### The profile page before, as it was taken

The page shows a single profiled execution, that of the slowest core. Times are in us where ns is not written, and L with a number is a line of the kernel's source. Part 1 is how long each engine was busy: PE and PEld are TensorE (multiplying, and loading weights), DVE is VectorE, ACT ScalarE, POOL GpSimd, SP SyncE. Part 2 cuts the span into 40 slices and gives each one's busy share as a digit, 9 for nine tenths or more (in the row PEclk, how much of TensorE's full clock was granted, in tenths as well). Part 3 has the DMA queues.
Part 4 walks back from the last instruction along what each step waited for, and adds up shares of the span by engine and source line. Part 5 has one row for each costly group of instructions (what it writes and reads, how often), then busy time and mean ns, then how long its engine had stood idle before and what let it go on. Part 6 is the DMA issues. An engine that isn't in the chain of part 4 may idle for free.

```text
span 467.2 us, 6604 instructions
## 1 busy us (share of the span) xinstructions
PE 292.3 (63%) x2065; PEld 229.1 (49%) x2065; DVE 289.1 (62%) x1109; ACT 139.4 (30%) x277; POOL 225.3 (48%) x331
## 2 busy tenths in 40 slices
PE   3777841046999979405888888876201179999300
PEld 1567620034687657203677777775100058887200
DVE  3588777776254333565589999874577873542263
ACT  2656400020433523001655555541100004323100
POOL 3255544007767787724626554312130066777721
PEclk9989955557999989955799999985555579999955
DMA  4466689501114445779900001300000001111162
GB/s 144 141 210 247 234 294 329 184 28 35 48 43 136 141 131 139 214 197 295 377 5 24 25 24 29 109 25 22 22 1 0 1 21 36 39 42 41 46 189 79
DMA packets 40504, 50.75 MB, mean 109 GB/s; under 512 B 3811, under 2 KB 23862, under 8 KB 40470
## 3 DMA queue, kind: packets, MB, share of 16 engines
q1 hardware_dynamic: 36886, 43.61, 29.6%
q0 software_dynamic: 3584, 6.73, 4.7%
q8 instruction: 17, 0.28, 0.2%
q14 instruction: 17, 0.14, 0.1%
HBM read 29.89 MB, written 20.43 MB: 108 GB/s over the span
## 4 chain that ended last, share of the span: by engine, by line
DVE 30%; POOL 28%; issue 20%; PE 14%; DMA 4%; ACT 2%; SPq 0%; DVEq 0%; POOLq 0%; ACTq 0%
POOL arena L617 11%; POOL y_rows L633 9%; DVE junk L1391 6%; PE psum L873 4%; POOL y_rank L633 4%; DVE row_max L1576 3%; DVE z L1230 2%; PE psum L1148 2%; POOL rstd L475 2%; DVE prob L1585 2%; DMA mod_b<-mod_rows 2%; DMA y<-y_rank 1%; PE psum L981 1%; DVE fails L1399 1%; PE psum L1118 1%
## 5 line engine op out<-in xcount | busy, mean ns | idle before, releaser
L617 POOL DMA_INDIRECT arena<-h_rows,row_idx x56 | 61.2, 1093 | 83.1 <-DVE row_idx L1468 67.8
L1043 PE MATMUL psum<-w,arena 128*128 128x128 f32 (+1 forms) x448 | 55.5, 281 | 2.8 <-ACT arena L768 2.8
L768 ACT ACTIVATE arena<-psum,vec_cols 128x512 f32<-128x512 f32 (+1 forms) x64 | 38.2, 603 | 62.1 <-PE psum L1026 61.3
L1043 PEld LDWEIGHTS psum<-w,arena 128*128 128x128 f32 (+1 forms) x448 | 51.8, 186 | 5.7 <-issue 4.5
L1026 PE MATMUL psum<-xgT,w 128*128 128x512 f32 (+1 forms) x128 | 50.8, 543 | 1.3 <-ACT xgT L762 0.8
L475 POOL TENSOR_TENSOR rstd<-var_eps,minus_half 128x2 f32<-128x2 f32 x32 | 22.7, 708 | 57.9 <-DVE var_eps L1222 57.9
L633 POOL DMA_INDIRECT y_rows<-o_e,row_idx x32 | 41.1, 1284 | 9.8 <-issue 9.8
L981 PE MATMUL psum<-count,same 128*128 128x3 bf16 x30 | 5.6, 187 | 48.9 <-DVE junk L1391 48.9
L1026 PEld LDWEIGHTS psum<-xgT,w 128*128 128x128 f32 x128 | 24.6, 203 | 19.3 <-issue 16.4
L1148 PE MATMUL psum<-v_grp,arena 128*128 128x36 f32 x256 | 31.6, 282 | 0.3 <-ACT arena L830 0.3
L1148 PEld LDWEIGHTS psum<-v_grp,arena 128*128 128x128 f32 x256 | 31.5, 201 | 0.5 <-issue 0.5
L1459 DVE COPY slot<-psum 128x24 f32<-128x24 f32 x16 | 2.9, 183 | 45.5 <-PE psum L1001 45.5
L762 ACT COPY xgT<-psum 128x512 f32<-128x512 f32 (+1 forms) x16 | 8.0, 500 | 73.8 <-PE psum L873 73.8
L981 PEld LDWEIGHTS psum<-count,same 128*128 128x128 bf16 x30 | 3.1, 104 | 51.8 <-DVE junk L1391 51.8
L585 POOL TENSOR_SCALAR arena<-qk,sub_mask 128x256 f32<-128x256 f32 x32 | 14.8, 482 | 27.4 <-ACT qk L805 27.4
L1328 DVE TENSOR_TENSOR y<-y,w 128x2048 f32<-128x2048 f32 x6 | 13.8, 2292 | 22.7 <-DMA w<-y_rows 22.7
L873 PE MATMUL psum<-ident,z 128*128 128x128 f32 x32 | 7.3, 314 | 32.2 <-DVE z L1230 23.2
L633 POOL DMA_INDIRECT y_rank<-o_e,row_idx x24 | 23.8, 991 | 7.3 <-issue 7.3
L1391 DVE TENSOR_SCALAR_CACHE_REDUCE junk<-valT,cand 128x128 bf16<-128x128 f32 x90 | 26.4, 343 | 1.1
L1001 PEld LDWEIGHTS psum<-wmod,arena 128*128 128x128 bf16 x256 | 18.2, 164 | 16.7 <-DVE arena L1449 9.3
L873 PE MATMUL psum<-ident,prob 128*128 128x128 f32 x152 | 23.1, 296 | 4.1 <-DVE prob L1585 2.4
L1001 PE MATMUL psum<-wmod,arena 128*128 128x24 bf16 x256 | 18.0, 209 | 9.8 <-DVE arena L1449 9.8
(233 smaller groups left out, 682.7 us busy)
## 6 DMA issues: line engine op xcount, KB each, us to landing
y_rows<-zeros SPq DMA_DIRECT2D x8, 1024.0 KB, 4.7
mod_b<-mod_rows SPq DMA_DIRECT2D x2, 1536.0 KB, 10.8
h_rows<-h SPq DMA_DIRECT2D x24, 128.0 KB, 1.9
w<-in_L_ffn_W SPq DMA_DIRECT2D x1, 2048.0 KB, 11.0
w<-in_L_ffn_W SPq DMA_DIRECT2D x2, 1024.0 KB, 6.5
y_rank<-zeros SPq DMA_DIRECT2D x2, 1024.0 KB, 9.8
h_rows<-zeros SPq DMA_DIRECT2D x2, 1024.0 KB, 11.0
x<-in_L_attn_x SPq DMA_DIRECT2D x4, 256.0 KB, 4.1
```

- - - -

## Problem to work on
Each line in the listing where the word "junk" is found is to be copied.

## Task output
POOL arena L617 11%; POOL y_rows L633 9%; DVE junk L1391 6%; PE psum L873 4%; POOL y_rank L633 4%; DVE row_max L1576 3%; DVE z L1230 2%; PE psum L1148 2%; POOL rstd L475 2%; DVE prob L1585 2%; DMA mod_b<-mod_rows 2%; DMA y<-y_rank 1%; PE psum L981 1%; DVE fails L1399 1%; PE psum L1118 1%
L981 PE MATMUL psum<-count,same 128*128 128x3 bf16 x30 | 5.6, 187 | 48.9 <-DVE junk L1391 48.9
L981 PEld LDWEIGHTS psum<-count,same 128*128 128x128 bf16 x30 | 3.1, 104 | 51.8 <-DVE junk L1391 51.8
L1391 DVE TENSOR_SCALAR_CACHE_REDUCE junk<-valT,cand 128x128 bf16<-128x128 f32 x90 | 26.4, 343 | 1.1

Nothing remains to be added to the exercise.